(Stored entries)
=======

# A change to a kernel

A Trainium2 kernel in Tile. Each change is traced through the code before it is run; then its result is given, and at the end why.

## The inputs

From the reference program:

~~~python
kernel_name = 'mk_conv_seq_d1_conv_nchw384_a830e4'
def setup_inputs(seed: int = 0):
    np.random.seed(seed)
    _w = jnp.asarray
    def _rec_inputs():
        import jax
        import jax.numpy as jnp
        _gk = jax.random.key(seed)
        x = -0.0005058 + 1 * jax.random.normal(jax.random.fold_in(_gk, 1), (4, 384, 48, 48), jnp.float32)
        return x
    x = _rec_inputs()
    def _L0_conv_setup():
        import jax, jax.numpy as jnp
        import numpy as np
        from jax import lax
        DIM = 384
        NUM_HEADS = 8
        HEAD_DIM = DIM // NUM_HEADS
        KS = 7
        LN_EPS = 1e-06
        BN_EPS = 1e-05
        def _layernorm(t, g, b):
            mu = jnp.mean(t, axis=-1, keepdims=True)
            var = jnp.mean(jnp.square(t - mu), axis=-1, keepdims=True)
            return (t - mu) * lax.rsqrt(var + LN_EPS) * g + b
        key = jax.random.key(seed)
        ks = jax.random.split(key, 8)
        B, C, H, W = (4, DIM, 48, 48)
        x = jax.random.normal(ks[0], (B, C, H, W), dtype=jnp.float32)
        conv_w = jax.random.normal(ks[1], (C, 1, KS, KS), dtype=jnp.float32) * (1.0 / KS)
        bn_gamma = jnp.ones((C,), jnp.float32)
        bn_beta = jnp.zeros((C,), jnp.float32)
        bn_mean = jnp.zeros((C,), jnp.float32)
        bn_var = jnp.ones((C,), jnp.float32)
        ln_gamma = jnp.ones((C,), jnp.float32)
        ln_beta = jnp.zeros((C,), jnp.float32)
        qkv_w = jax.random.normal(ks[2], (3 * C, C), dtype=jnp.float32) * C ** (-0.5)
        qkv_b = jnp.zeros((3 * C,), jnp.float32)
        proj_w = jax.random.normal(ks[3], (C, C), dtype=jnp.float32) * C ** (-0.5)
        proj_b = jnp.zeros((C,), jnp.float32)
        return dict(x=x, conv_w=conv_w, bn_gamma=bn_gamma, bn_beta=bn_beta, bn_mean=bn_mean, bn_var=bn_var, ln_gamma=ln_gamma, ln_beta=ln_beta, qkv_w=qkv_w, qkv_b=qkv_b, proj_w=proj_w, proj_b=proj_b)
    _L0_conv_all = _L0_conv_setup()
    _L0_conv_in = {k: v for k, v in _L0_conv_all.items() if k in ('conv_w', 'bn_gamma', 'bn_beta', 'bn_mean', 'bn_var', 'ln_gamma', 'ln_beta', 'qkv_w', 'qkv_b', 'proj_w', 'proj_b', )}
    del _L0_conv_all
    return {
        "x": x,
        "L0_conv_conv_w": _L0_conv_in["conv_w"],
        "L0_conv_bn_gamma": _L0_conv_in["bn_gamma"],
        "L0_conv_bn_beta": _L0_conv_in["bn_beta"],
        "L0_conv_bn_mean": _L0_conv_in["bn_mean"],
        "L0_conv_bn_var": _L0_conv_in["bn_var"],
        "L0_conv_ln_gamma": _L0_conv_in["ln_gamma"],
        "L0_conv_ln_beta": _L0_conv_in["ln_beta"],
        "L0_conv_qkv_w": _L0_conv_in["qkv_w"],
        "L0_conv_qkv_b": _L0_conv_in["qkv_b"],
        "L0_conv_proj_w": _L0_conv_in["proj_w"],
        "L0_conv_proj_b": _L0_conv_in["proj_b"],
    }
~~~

=======

Every entry must be duplicated exactly as it was written.

_Solution below:_
# A change to a kernel

A Trainium2 kernel in Tile. Each change is traced through the code before it is run; then its result is given, and at the end why.

## The inputs

From the reference program:

~~~python
kernel_name = 'mk_conv_seq_d1_conv_nchw384_a830e4'
def setup_inputs(seed: int = 0):
    np.random.seed(seed)
    _w = jnp.asarray
    def _rec_inputs():
        import jax
        import jax.numpy as jnp
        _gk = jax.random.key(seed)
        x = -0.0005058 + 1 * jax.random.normal(jax.random.fold_in(_gk, 1), (4, 384, 48, 48), jnp.float32)
        return x
    x = _rec_inputs()
    def _L0_conv_setup():
        import jax, jax.numpy as jnp
        import numpy as np
        from jax import lax
        DIM = 384
        NUM_HEADS = 8
        HEAD_DIM = DIM // NUM_HEADS
        KS = 7
        LN_EPS = 1e-06
        BN_EPS = 1e-05
        def _layernorm(t, g, b):
            mu = jnp.mean(t, axis=-1, keepdims=True)
            var = jnp.mean(jnp.square(t - mu), axis=-1, keepdims=True)
            return (t - mu) * lax.rsqrt(var + LN_EPS) * g + b
        key = jax.random.key(seed)
        ks = jax.random.split(key, 8)
        B, C, H, W = (4, DIM, 48, 48)
        x = jax.random.normal(ks[0], (B, C, H, W), dtype=jnp.float32)
        conv_w = jax.random.normal(ks[1], (C, 1, KS, KS), dtype=jnp.float32) * (1.0 / KS)
        bn_gamma = jnp.ones((C,), jnp.float32)
        bn_beta = jnp.zeros((C,), jnp.float32)
        bn_mean = jnp.zeros((C,), jnp.float32)
        bn_var = jnp.ones((C,), jnp.float32)
        ln_gamma = jnp.ones((C,), jnp.float32)
        ln_beta = jnp.zeros((C,), jnp.float32)
        qkv_w = jax.random.normal(ks[2], (3 * C, C), dtype=jnp.float32) * C ** (-0.5)
        qkv_b = jnp.zeros((3 * C,), jnp.float32)
        proj_w = jax.random.normal(ks[3], (C, C), dtype=jnp.float32) * C ** (-0.5)
        proj_b = jnp.zeros((C,), jnp.float32)
        return dict(x=x, conv_w=conv_w, bn_gamma=bn_gamma, bn_beta=bn_beta, bn_mean=bn_mean, bn_var=bn_var, ln_gamma=ln_gamma, ln_beta=ln_beta, qkv_w=qkv_w, qkv_b=qkv_b, proj_w=proj_w, proj_b=proj_b)
    _L0_conv_all = _L0_conv_setup()
    _L0_conv_in = {k: v for k, v in _L0_conv_all.items() if k in ('conv_w', 'bn_gamma', 'bn_beta', 'bn_mean', 'bn_var', 'ln_gamma', 'ln_beta', 'qkv_w', 'qkv_b', 'proj_w', 'proj_b', )}
    del _L0_conv_all
    return {
        "x": x,
        "L0_conv_conv_w": _L0_conv_in["conv_w"],
        "L0_conv_bn_gamma": _L0_conv_in["bn_gamma"],
        "L0_conv_bn_beta": _L0_conv_in["bn_beta"],
        "L0_conv_bn_mean": _L0_conv_in["bn_mean"],
        "L0_conv_bn_var": _L0_conv_in["bn_var"],
        "L0_conv_ln_gamma": _L0_conv_in["ln_gamma"],
        "L0_conv_ln_beta": _L0_conv_in["ln_beta"],
        "L0_conv_qkv_w": _L0_conv_in["qkv_w"],
        "L0_conv_qkv_b": _L0_conv_in["qkv_b"],
        "L0_conv_proj_w": _L0_conv_in["proj_w"],
        "L0_conv_proj_b": _L0_conv_in["proj_b"],
    }
~~~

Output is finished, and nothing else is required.